Improving Every Interaction to Make the World a Better Place
I recently joined one of my clients for a Zoom meeting with participants from three departments in their organization. As discussion of the topic got underway, it quickly became apparent to me from my vantage point as an outsider that one department had the power, one felt marginalized, and one didn’t really care.
In fact, much of how people felt had to do with how they were interacting.
The two people in the department with the power were nice people and well-intentioned, but you could feel their power by the way they communicated.
“We’ve been asked by our CEO to produce a plan by Monday.” (Translation: We have a direct line to the source of power, and it will be our plan not yours.)
“We know. We’ve tried that already.” (Translation: We have the expertise, not you.)
“We’ll let you know what we need from your team.” (Translation: We will dictate the flow of communication, and your team isn’t part of our team.)
As they exerted their power, you could see and feel the marginalized team getting defensive. They angled to be included, understood, and appreciated. They weren’t building credibility with anyone as they made desperate pleas, complained about being left out, and inflated their value.
All the while, the department that didn’t care was off camera and/or multi-tasking, which gave the meeting a feeling of hopelessness…like the entire meeting didn’t really matter. The department that didn’t care did care about the company and the other people in the other departments, but they were busy and weren’t sure why they were in the meeting at all.
Meetings like these happen every day in every organization. The circumstances and players vary, but the fact remains: People don’t always interact as well as they should.
You know that. You experience it all the time.
Our organizations, communities, and families are filled with nice, well-intentioned people just trying to do their job but communicating with words and actions in ways that reduce commitment, trust, and productivity.
It’s in these mundane meetings, emails, and other forms of synchronous and asynchronous communication that every. one. of. us. occasionally misses the beat of the song that the entire band is trying to play.
Don’t stop believing that people can communicate better and that it will make a difference.
I’m no exception. I’m far from perfect. My organization and family are far from perfect. But rather than just accept it, I’m working on it constantly.
This is the conversation I regularly imagine having with leaders:
Me: I’m guessing some of the interactions — both internal and external — that your people have don’t go as well as they could. Is that a fair assumption?
Them: That’s fair.
That’s true for any organization. Given your current business reality, what’s the cost of your people having interactions that don’t go as well as they could?

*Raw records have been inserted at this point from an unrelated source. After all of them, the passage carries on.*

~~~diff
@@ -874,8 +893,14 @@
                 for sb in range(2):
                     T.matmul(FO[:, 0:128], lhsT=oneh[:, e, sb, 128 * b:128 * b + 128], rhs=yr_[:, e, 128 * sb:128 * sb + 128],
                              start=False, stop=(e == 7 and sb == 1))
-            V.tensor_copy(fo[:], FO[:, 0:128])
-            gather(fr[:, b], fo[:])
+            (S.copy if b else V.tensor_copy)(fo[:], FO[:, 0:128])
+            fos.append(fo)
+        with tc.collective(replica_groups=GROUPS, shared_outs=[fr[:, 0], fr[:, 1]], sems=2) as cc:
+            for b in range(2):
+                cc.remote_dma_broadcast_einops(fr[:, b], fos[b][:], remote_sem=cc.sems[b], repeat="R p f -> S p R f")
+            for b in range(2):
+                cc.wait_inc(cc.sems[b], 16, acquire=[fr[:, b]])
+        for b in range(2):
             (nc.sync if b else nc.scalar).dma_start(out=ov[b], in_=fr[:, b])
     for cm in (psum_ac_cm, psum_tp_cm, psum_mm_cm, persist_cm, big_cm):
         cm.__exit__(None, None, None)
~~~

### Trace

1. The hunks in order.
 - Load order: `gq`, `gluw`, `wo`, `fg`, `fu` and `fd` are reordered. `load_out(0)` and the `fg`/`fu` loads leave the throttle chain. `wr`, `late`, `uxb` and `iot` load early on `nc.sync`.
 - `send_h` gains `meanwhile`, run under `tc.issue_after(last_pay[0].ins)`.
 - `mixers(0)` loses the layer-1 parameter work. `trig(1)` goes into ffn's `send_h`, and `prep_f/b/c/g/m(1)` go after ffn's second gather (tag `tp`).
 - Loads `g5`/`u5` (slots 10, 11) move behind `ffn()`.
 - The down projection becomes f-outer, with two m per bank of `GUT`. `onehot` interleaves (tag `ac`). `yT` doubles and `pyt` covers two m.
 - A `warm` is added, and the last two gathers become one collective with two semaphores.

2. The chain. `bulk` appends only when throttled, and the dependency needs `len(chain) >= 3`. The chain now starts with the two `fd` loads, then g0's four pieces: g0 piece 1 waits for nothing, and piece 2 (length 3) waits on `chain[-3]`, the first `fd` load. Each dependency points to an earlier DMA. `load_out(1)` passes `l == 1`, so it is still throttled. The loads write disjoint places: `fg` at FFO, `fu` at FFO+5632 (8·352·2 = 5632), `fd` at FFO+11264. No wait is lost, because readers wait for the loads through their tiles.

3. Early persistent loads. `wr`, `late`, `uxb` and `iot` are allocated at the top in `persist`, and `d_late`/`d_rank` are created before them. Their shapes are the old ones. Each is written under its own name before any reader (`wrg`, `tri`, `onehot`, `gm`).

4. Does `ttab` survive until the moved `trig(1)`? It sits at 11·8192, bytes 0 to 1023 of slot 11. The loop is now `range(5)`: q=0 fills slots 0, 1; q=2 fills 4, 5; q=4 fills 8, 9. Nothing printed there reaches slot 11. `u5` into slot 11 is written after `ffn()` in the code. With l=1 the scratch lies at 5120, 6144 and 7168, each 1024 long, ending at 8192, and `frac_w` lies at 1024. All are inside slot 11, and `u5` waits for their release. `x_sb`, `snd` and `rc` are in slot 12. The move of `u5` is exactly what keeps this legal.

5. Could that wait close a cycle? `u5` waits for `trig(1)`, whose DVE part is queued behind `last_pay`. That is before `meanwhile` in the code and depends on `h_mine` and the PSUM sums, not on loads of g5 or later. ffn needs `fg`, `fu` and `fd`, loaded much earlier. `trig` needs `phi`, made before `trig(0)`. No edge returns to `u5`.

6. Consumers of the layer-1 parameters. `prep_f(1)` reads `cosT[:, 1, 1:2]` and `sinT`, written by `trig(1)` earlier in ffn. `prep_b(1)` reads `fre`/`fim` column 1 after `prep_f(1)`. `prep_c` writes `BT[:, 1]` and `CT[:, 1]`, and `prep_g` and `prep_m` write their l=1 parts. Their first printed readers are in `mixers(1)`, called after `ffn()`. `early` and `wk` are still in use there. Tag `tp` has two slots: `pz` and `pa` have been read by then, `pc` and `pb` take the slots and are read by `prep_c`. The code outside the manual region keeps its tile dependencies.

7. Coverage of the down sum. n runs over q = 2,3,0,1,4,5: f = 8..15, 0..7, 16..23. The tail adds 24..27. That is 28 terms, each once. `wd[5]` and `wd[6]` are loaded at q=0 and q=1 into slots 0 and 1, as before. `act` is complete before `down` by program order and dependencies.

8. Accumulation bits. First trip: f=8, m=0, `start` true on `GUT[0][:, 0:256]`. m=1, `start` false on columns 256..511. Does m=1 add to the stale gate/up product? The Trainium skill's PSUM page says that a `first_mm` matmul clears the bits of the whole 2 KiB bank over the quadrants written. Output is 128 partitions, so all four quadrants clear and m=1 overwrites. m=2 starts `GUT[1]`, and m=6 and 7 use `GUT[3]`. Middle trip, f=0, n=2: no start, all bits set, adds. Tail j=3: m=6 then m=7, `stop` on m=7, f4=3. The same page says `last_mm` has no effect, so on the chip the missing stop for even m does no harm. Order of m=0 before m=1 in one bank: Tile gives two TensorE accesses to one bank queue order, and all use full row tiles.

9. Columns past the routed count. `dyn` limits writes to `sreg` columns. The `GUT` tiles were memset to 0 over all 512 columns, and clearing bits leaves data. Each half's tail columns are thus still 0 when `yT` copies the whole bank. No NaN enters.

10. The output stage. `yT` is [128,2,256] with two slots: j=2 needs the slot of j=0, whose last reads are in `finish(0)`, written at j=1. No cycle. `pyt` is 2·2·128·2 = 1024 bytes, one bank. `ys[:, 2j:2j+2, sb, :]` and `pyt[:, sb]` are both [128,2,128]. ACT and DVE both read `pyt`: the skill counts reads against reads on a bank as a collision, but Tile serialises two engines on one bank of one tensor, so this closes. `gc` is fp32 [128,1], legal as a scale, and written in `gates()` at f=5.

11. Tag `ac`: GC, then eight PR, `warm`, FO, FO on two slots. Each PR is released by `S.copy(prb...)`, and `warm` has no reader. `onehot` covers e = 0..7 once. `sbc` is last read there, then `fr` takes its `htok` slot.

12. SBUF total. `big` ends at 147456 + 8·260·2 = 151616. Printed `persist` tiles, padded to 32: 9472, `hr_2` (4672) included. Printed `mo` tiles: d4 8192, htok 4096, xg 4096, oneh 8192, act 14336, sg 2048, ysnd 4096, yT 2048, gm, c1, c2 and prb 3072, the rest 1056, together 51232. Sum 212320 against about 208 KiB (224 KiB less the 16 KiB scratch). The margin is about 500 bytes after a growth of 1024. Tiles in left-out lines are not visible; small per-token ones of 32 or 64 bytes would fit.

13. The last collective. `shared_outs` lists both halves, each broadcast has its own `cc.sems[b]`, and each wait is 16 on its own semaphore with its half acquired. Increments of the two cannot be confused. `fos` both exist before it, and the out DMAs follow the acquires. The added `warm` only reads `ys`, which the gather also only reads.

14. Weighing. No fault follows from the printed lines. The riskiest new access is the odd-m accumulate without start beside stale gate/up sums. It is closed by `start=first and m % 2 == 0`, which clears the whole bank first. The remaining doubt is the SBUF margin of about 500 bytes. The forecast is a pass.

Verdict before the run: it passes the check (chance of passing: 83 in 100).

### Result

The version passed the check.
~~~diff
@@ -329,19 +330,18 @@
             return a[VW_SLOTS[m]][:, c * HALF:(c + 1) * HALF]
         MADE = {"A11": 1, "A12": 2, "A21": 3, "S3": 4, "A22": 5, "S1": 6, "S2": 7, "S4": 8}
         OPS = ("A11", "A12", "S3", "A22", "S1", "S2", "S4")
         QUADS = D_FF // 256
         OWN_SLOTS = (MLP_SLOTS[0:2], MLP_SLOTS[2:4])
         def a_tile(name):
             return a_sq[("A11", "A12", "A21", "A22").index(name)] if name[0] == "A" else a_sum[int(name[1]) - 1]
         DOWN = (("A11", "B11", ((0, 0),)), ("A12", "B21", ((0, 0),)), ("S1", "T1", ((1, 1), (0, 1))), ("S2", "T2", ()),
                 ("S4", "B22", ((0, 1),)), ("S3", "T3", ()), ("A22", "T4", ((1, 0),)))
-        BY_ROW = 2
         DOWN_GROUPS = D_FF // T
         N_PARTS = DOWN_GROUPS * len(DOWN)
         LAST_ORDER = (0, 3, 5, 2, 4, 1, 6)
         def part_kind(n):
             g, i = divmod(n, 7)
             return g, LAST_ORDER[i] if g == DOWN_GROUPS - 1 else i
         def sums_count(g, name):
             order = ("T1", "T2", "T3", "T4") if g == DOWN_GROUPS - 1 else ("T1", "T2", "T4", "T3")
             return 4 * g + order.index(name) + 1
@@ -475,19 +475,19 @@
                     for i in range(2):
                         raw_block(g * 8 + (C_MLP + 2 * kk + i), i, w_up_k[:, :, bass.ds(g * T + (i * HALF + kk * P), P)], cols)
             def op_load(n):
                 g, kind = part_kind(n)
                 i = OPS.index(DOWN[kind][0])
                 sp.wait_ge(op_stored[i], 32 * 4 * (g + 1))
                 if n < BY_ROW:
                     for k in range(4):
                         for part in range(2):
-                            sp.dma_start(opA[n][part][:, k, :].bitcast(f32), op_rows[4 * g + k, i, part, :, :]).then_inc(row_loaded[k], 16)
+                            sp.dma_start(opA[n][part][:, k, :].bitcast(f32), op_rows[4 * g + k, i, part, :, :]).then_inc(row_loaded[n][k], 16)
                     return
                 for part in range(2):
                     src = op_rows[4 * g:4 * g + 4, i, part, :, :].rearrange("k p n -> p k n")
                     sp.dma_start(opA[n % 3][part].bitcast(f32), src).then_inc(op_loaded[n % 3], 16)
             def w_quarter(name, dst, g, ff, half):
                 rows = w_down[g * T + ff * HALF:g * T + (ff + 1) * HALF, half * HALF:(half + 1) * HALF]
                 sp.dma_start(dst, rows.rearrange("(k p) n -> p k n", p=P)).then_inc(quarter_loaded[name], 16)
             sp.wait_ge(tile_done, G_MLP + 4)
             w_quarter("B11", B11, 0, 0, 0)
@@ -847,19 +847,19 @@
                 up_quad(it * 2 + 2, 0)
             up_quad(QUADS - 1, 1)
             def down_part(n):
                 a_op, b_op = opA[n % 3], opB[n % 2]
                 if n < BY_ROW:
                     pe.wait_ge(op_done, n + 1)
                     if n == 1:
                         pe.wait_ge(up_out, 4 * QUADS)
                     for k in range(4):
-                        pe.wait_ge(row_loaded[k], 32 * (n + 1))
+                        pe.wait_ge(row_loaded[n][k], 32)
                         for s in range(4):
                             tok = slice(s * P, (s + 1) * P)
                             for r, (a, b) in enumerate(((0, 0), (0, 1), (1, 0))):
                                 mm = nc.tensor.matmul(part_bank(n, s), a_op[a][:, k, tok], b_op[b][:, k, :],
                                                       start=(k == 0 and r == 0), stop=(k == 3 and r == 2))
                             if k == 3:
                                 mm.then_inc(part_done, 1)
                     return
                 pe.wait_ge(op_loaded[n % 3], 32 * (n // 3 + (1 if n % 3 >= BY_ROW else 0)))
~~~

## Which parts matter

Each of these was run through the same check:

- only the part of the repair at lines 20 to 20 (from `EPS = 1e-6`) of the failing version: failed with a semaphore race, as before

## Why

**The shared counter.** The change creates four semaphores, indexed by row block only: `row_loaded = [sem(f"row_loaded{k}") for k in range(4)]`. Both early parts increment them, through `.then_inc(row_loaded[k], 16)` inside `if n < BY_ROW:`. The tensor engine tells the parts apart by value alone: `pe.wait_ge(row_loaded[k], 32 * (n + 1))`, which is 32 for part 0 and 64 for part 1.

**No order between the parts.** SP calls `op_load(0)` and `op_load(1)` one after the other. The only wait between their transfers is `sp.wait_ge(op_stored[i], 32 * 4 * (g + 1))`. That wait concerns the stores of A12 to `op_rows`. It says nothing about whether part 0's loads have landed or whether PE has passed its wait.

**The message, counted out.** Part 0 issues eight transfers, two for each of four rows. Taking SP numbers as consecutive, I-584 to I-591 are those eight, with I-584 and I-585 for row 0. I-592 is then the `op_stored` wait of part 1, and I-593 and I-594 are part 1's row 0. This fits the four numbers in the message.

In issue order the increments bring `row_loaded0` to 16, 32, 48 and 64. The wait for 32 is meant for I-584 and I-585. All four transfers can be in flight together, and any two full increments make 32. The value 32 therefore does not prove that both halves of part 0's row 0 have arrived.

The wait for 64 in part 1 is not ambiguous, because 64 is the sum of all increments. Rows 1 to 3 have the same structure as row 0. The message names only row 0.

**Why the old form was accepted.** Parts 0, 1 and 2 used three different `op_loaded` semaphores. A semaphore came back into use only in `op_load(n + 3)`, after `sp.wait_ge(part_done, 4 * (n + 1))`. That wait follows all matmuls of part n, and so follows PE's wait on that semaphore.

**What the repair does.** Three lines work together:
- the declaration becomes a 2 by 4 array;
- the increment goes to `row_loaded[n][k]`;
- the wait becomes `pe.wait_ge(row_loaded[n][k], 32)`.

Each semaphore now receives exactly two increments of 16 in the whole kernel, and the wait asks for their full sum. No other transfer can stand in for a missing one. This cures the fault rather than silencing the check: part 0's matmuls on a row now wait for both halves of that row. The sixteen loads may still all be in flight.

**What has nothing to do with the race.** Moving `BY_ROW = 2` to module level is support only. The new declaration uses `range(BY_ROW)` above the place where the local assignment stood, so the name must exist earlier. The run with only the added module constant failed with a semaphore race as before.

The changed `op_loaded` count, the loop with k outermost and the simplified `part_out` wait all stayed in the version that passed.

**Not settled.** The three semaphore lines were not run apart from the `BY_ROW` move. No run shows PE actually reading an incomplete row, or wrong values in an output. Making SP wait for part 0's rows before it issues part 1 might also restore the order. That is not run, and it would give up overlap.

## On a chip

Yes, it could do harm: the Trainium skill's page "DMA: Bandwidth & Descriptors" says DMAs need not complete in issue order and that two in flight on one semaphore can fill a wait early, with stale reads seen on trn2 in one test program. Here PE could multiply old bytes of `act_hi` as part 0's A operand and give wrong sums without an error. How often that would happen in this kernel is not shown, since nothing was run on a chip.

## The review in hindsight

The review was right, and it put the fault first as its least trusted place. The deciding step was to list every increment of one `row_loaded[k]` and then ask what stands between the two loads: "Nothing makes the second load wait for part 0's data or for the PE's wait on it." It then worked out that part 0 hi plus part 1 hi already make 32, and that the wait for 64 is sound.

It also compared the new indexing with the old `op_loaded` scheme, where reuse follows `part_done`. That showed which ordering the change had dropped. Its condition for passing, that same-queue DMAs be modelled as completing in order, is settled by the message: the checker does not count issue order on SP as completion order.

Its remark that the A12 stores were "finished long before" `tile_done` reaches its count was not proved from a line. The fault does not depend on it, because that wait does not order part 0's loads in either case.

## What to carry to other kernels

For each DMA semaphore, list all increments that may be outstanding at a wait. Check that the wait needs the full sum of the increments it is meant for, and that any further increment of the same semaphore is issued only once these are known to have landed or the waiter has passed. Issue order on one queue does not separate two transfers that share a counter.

I think the cost is in employee turnover, wasted time, low quality, and reduced morale.
To minimize that cost, perhaps it would be worth investing in coaching, training, and mentoring so that people might have better interactions. What do you think?
Yes, we need to invest more time, money, and energy in improving how we interact internally and externally. Our organization is successful, and we have good people, but we could be so much better.
I’ve dedicated the past 20+ years of my career to trying to have conversations like these. Leaders who make having better interactions a priority outperform those who don’t over time. Perhaps even more importantly, they contribute to making the world a better, more humane place.
How could you improve your interactions? How might you invest in the interactions of others?